殷稷將先前從蕭家那裡得到的密信推了過去:“你先看看。”

祁硯遲疑片刻纔拿過來,看清楚內容後臉色瞬間變了:“竟然是這樣,先皇和謝家有何仇怨?竟然寧肯驅狼吞虎也要毀了謝家?”

“朕還在查,但和齊王脫不了關係。”

興許這是父子合謀,想要製造個把柄拿捏住謝家,好為己所用,隻是最後齊王先一步倒台,而先皇也無力再控製事情走向,導致了世家和朝廷的平衡被打破,世家趁機鯨吞蠶食,一舉壓製了朝廷。

但那些終究隻是猜測,內情如何還是要查。

祁硯盯著那封信看了又看,顯然他還冇有插手進來就已經意識到了這件事有多難。

“皇上查了多久?有證據了嗎?”

說起這個殷稷也頭疼:“半年,朕命人暗中查探了這麼久,卻始終冇找到有力的證據,當年先皇做的準備十分充分。”

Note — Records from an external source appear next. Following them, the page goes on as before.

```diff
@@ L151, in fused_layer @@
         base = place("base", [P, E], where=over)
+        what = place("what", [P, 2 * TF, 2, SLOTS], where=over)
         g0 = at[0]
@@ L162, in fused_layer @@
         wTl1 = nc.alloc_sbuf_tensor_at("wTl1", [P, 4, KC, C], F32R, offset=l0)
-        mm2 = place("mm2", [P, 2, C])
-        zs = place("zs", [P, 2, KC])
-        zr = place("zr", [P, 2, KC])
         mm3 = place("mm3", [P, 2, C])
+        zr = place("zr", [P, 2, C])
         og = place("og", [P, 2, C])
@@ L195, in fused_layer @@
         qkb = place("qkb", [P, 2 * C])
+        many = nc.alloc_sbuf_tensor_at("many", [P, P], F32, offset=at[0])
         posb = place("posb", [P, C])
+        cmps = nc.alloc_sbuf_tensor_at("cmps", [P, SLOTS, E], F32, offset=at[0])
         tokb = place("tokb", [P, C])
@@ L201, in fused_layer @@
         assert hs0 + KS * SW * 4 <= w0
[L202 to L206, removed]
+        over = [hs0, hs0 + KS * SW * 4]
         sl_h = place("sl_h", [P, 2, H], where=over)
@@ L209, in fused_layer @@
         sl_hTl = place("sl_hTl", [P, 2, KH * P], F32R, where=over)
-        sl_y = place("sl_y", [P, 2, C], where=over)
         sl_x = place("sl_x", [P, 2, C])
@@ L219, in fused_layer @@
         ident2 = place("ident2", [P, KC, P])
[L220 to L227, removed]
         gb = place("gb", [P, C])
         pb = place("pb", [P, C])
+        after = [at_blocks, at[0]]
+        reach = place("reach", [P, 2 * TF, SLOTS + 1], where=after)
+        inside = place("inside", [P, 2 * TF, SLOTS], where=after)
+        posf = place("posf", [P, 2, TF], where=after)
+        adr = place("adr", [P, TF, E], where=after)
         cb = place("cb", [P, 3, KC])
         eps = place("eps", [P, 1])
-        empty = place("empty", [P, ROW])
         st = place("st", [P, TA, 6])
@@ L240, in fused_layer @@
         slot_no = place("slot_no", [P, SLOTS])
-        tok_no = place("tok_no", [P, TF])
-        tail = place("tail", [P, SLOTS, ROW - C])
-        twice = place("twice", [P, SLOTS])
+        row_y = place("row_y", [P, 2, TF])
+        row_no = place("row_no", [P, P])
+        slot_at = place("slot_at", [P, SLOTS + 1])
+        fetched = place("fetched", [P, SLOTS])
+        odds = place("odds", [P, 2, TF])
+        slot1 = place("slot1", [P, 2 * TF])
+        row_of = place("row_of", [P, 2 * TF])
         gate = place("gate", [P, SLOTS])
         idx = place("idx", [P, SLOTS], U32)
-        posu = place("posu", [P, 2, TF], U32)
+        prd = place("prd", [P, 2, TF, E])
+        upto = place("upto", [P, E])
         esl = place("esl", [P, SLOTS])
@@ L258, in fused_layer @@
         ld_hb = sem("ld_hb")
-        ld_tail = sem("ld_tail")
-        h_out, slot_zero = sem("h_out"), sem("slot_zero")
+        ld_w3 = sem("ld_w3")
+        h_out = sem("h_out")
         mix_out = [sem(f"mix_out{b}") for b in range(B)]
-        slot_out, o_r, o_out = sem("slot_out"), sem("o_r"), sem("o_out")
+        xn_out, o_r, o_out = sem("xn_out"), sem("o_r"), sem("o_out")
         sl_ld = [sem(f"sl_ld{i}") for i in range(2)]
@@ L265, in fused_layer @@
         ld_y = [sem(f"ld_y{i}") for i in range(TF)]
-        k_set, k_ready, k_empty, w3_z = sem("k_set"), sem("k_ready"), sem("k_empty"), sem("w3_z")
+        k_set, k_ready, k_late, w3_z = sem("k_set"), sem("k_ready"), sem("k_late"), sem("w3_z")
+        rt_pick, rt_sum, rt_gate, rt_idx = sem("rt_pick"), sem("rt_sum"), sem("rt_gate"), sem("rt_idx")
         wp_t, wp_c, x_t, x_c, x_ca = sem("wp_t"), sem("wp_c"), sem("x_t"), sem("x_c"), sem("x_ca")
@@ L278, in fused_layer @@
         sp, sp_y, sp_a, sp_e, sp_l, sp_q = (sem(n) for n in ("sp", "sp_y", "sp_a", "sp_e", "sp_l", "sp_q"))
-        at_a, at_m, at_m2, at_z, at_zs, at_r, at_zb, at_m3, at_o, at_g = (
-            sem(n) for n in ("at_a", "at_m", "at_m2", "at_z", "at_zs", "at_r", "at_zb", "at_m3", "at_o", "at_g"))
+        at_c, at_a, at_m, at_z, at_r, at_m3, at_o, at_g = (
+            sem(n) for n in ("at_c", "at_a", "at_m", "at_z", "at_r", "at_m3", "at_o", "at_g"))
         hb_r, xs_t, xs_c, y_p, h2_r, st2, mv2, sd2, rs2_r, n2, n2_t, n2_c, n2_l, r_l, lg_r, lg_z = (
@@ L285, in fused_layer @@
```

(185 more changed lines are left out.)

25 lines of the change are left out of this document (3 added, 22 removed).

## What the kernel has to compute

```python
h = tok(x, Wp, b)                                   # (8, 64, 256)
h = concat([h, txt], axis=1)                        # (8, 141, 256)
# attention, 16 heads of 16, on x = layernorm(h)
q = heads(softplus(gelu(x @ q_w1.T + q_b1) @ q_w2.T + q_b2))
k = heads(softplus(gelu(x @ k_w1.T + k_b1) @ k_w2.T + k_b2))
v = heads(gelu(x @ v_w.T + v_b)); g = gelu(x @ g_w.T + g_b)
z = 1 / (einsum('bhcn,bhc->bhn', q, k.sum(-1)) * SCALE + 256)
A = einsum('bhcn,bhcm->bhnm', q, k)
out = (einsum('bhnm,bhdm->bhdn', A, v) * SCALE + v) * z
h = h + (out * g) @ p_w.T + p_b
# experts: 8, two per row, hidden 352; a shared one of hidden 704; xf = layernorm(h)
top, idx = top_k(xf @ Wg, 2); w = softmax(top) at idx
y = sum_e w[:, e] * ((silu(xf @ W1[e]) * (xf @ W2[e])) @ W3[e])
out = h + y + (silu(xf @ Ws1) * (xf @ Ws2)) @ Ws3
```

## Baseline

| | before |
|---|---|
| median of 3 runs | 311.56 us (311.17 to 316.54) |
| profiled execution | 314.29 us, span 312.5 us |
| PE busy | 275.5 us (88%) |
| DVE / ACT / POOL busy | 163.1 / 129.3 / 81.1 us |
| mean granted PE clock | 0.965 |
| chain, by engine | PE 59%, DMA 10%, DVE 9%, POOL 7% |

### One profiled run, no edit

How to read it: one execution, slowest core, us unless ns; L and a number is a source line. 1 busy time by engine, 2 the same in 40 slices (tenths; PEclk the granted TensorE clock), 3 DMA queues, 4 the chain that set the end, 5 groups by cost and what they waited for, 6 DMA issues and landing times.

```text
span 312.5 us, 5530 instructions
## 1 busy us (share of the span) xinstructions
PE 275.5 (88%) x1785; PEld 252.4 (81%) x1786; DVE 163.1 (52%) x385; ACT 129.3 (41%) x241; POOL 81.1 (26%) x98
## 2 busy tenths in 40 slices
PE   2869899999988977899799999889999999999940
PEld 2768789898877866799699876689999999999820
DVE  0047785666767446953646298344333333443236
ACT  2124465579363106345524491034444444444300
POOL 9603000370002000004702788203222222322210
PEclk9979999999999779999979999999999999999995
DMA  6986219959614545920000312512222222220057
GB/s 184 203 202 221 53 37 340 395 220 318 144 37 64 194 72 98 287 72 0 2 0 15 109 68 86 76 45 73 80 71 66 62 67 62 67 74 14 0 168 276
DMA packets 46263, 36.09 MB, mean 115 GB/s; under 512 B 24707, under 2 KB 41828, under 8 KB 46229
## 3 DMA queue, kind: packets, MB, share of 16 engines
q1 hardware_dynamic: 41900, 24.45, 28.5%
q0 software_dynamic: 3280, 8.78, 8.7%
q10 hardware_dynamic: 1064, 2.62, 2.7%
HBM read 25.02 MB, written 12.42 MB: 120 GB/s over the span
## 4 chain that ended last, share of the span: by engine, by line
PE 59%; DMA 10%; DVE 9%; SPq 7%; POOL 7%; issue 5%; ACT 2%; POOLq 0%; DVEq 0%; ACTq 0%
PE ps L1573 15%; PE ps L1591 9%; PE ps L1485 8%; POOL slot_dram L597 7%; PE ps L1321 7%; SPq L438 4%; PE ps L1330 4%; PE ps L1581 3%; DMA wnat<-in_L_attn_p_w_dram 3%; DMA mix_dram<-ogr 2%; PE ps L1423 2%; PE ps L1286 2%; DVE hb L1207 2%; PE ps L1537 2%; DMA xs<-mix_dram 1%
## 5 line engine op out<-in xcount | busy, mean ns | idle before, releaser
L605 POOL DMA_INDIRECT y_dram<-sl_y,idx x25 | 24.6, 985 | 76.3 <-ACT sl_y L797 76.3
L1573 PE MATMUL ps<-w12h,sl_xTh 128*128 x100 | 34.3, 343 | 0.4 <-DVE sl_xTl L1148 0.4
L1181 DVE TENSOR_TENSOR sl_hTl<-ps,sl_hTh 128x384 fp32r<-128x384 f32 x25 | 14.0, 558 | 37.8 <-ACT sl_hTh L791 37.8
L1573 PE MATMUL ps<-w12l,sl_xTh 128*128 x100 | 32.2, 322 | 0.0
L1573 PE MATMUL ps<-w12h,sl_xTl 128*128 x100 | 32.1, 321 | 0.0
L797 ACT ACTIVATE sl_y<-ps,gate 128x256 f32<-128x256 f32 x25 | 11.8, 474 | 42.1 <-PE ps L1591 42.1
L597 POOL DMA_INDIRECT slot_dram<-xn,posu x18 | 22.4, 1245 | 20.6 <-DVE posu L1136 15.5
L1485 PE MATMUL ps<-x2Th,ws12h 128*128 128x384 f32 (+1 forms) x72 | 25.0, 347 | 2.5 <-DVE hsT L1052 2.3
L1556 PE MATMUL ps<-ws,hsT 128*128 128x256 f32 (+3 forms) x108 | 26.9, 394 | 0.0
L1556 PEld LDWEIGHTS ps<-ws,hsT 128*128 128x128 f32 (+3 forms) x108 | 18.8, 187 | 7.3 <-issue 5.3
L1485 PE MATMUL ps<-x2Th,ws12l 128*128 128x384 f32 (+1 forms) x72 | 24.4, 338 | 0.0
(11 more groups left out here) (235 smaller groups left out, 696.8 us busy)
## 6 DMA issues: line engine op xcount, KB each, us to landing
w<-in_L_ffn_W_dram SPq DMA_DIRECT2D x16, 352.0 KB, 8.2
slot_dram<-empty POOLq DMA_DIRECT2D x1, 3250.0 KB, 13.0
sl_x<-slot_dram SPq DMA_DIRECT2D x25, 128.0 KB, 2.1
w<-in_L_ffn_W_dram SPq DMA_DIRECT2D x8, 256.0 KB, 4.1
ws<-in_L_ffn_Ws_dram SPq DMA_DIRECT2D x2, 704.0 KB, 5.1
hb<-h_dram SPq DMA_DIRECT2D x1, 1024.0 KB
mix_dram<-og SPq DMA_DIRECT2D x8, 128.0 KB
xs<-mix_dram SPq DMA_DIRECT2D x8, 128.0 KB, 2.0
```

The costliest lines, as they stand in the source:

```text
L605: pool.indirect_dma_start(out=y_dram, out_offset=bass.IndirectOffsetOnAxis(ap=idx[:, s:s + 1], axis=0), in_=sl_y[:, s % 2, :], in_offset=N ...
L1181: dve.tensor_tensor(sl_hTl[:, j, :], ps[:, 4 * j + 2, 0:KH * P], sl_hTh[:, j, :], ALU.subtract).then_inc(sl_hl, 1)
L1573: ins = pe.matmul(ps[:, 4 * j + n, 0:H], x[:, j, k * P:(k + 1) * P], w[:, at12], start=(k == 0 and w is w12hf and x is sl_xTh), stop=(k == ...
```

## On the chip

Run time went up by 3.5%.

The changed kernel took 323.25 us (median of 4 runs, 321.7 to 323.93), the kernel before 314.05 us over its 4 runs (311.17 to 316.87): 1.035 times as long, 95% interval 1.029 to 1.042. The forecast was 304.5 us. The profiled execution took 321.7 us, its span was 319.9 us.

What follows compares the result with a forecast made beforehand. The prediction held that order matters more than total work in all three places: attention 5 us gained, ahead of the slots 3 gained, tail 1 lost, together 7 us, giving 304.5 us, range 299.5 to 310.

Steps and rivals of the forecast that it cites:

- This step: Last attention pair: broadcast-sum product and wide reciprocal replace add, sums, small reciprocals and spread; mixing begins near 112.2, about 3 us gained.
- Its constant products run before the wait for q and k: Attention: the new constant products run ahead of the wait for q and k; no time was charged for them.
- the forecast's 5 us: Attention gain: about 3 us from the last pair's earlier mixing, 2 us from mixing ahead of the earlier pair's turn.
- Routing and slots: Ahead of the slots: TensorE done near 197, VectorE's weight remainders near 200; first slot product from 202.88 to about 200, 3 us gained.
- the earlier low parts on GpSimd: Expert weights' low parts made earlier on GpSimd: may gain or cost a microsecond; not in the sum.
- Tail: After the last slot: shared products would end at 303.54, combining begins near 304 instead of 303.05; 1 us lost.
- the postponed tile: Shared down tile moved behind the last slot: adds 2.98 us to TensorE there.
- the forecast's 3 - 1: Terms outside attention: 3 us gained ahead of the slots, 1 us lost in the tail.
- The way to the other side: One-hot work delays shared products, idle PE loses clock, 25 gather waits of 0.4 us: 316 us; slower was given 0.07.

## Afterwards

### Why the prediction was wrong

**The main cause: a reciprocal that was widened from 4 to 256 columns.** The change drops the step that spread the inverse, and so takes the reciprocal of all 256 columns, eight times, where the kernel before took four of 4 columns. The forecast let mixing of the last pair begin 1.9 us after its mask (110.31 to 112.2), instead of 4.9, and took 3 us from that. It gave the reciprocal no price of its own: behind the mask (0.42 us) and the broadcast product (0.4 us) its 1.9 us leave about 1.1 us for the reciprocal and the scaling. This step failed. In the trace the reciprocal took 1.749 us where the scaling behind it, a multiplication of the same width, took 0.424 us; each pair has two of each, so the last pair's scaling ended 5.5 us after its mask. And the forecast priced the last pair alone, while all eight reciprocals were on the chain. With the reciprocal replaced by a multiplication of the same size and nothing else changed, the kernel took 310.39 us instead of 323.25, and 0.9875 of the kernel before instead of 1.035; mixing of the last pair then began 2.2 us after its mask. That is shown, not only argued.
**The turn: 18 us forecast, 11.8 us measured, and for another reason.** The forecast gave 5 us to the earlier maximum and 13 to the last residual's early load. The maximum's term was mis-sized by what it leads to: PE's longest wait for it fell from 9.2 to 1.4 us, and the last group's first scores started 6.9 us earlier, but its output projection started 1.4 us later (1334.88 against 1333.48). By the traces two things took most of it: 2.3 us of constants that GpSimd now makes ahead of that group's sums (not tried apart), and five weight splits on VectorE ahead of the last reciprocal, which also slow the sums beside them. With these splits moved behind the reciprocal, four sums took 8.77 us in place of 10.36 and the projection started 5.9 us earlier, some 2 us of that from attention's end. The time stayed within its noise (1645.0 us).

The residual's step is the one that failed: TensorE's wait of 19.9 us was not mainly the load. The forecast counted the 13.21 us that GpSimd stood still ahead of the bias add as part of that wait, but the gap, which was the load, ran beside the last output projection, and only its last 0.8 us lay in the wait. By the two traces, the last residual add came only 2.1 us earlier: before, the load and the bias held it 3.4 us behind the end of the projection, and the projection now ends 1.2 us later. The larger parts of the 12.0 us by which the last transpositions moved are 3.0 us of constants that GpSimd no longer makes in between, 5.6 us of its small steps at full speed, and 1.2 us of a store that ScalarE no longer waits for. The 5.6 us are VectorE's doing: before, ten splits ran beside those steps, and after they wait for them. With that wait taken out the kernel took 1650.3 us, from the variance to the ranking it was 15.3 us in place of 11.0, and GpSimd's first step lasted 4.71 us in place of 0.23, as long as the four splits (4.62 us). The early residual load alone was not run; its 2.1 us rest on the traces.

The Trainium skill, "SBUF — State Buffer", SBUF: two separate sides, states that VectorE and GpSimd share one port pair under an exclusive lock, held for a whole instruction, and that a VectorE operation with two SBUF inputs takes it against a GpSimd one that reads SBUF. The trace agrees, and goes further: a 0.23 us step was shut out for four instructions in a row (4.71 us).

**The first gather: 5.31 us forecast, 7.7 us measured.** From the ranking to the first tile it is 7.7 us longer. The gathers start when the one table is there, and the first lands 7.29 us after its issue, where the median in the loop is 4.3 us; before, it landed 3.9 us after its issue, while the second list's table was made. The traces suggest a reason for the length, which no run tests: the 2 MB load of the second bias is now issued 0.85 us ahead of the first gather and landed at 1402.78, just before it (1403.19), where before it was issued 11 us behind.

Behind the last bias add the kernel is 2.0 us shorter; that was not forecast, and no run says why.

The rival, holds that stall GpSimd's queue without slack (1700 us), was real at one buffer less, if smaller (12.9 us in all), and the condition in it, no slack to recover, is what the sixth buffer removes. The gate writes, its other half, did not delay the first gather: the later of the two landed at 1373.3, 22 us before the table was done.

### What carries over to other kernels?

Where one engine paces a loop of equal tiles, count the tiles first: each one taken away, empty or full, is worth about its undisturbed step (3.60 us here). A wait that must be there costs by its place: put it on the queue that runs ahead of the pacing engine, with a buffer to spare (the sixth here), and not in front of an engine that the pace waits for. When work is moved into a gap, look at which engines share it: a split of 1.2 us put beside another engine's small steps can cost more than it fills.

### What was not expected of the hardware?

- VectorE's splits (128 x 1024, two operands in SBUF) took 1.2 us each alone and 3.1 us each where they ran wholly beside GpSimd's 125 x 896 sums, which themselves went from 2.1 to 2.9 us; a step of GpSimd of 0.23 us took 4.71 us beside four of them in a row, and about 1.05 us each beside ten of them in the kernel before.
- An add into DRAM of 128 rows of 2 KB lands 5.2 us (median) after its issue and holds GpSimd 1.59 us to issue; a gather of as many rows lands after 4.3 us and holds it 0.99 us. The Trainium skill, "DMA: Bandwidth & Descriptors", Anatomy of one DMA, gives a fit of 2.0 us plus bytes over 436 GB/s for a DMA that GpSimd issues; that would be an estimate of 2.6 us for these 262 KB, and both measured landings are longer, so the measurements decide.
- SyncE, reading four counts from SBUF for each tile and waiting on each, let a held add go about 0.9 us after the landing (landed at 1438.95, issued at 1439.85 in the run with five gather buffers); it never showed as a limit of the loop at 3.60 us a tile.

祁硯沉默片刻,神情很是複雜地開口:“還有另一種可能。”

殷稷眯起眼睛:“你是想說,謝家可能是罪有應得?”

顯然這麼惡毒的話,祁硯並不想用來形容謝蘊以及謝蘊的家人,所以他又沉默了。

可事實就是事實,掙紮片刻他還是再次開了口——

“皇上自小生活在蕭家,應該很清楚,這些世家大族,朱門下藏了多少見不得人的陰私,即便謝內相是清白的,可謝家其他人呢?那麼多人,良莠不齊,他身為內相,難道從不曾替家中子嗣周全過嗎?”

曾經的世家的確是大周朝的中流砥柱,培養了數不清的人才,隻是生在高處,見慣權勢,難免會想要更多。

那些流著各家族血脈的皇子,將晉王養在膝下的太後,就是活生生的例子。

殷稷抬手揉了下額角:“不必做無端猜測,等事情查清楚再說吧。”

祁硯歎了口氣:“臣也希望這是一樁冤案。”

“那你就多用心。”

祁硯驚訝抬頭:“皇上要將這案子交給臣?”.

“你真當你有三頭六臂?”祁硯失笑,“術業有專攻,查案這種事還是交給旁人吧,你隻需要幫著擋一擋旁人的視線就好,彆讓人壞了清明司的事。”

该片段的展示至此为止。